ヴィヤーサ
ドヴァイパーヤナ · クリシュナ・ドヴァイパーヤナ · ヴェーダヴィヤーサ
『マハーバーラタ』の作者とされる伝説的な聖仙。ヴェーダを四つに分けた編者であり、同時にこの物語の登場人物でもある。
解説
概要
ヴィヤーサ(Vyāsa / व्यास)は、『マハーバーラタ』の作者とされる伝説的な聖仙である。一つであったヴェーダを四つに配分(ヴィヤス)したことからこの名で呼ばれ、その意は「編者」である。プラーナの編者ともされ、『バーガヴァタ・プラーナ』は彼をヴィシュヌの化身の一つに数える。本名はドヴァイパーヤナ(島で生まれた者)。作者でありながら自ら登場人物として物語に関与するという、他に類のない位置を占める。
神話・物語
聖仙パラーシャラとサティヤヴァティーの子で、ヤムナー河の中洲で生まれたことからドヴァイパーヤナと名づけられた。母が後にクル王シャーンタヌの妃となったため、彼はクル王家の血縁に連なる。
その関与が決定的になるのは、王家の血統が絶えかけたときである。異父弟ヴィチトラヴィーリヤが子を残さず死に、ビーシュマは誓いゆえに跡継ぎをもうけることを拒んだ。そこで母サティヤヴァティーは、婚前に産んでいたヴィヤーサを呼び寄せる。ニヨーガ(夫を失った妻が別の男との間に子を得る慣行)により、アンビカーからドリタラーシュトラ、アンバーリカーからパーンドゥ、そしてアンビカーの代理を務めた侍女からヴィドゥラが生まれた。恐ろしい姿の聖仙を前にアンビカーが目を閉じたために子は盲目に生まれ、アンバーリカーが青ざめたために子は色白に生まれたと語られる。侍女だけが恐れずに迎えたため、ヴィドゥラは三人のうち最も賢明であったという。叙事詩の全登場人物の運命が、この一夜に発している。
以後も彼は要所で現れる。ガーンダーリーに百人の子を得る恩寵を与え、産み落とされた肉塊を百に分けるよう指示した。ドラウパディーが五人の夫をもつことに難色を示す父ドルパダには、前世の因縁を説いて納得させている。追放中のユディシュティラを訪ねて教えを授け、戦後には嘆く老王ドリタラーシュトラのために、死者たちを一夜だけ河から呼び戻したとも伝えられる。

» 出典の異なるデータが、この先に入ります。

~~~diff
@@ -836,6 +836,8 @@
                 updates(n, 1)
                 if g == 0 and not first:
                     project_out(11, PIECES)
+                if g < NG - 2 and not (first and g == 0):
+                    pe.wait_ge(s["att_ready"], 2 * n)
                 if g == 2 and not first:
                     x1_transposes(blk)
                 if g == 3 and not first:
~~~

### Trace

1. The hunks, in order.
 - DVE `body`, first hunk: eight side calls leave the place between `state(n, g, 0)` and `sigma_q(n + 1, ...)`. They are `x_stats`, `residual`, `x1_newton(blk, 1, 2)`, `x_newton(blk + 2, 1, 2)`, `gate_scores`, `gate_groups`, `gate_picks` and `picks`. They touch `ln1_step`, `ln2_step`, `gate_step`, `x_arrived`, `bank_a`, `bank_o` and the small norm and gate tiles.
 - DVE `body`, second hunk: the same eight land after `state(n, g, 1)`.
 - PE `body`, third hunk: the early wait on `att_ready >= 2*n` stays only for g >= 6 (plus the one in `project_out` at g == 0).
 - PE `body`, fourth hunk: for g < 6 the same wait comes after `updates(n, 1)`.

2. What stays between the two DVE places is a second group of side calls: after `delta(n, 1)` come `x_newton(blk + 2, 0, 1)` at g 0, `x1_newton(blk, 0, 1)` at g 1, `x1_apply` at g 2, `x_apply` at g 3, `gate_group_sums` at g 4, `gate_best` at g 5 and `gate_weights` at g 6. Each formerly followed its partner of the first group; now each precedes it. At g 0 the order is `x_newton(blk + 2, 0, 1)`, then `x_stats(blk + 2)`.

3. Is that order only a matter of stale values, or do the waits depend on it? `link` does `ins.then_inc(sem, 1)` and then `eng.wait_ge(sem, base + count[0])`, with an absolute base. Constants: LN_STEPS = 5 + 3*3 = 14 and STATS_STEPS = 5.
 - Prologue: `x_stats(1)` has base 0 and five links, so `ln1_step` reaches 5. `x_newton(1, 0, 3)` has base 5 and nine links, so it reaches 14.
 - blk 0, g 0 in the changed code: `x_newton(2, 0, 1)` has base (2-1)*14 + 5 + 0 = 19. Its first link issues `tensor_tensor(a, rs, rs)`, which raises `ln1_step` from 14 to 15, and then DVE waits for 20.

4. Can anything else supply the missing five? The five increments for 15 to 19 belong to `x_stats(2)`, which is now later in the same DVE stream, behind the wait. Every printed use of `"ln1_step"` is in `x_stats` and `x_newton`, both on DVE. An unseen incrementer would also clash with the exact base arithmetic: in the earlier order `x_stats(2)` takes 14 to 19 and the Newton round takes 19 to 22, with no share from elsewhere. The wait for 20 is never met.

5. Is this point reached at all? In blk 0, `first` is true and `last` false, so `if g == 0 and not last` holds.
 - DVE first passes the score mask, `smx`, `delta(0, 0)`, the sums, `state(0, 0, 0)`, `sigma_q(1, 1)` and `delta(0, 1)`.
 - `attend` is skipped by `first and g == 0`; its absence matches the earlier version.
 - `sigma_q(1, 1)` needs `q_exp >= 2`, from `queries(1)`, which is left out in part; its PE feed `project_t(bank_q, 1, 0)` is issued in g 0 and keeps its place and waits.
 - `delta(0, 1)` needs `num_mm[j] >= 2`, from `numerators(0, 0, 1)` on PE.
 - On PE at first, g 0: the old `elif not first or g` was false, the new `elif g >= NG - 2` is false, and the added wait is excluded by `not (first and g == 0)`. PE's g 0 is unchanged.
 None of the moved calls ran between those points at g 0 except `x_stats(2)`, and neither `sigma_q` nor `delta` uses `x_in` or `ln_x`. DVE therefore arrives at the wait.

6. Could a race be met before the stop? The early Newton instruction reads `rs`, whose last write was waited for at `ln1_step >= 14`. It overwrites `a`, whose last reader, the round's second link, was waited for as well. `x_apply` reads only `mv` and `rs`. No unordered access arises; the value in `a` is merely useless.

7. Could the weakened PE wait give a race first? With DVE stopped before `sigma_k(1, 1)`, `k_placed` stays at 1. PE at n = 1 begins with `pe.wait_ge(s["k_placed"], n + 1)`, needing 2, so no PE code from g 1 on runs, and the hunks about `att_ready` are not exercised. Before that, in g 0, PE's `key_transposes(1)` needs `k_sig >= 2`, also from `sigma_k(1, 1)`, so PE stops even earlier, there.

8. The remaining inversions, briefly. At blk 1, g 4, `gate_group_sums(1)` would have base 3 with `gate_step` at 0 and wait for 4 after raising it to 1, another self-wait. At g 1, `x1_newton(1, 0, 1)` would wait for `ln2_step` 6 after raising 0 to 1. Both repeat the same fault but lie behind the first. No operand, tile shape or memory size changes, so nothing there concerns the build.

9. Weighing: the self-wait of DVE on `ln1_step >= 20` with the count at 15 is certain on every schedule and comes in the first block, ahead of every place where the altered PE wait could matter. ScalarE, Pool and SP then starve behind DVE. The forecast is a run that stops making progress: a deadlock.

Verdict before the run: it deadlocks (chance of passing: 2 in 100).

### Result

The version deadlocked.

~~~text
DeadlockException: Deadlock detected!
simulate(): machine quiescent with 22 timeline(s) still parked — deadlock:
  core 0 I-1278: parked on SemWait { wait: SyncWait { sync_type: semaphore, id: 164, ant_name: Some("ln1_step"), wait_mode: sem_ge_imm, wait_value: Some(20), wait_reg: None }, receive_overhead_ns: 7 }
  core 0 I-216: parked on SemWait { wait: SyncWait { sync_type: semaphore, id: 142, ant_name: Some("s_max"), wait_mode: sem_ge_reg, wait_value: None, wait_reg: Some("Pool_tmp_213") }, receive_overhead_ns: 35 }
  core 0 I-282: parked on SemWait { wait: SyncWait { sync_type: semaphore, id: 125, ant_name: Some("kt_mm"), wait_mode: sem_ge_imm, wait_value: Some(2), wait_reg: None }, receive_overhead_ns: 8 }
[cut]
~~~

物語の成立そのものも語られる。全篇を心に成し終えた彼が、書き取る者を求めてブラフマーに相談すると、ガネーシャが推された。ガネーシャは、筆を止めずに済むならという条件を出し、ヴィヤーサは、意味を解さぬまま書いてはならぬという条件で応じたという。難解な詩節を挟んで考える間を稼いだという説明が添えられる。
図像と象徴
長い髭と結い髪をもつ老聖仙として描かれる。多くの場合、書き取るガネーシャと対で表され、語る者と記す者という組み合わせが図像の型をなす。象徴は写本と数珠である。
系譜と関係
父は聖仙パラーシャラ、母はサティヤヴァティー。異父弟にチトラーンガダとヴィチトラヴィーリヤ。ニヨーガによる子としてドリタラーシュトラ、パーンドゥ、ヴィドゥラがあり、パーンダヴァとカウラヴァの双方にとって祖父にあたる。妻との間に後継者で弟子のシュカがある。
文化的足跡
ヴィヤーサは個人の名であると同時に、時代ごとにヴェーダを整理する役職の名でもあるとされ、各カルパに一人ずつ現れると説かれる。ヒンドゥーの伝統では師を敬う日をグル・プールニマー(ヴィヤーサ・プールニマー)と呼び、彼の誕生日として祝う。文献学の観点からは、『マハーバーラタ』は長期にわたって成長した層状の作品であり、単一の作者を想定することはできない。ヴィヤーサという名は、その集積を一人の作者に帰する伝統的な枠組みとして理解されている。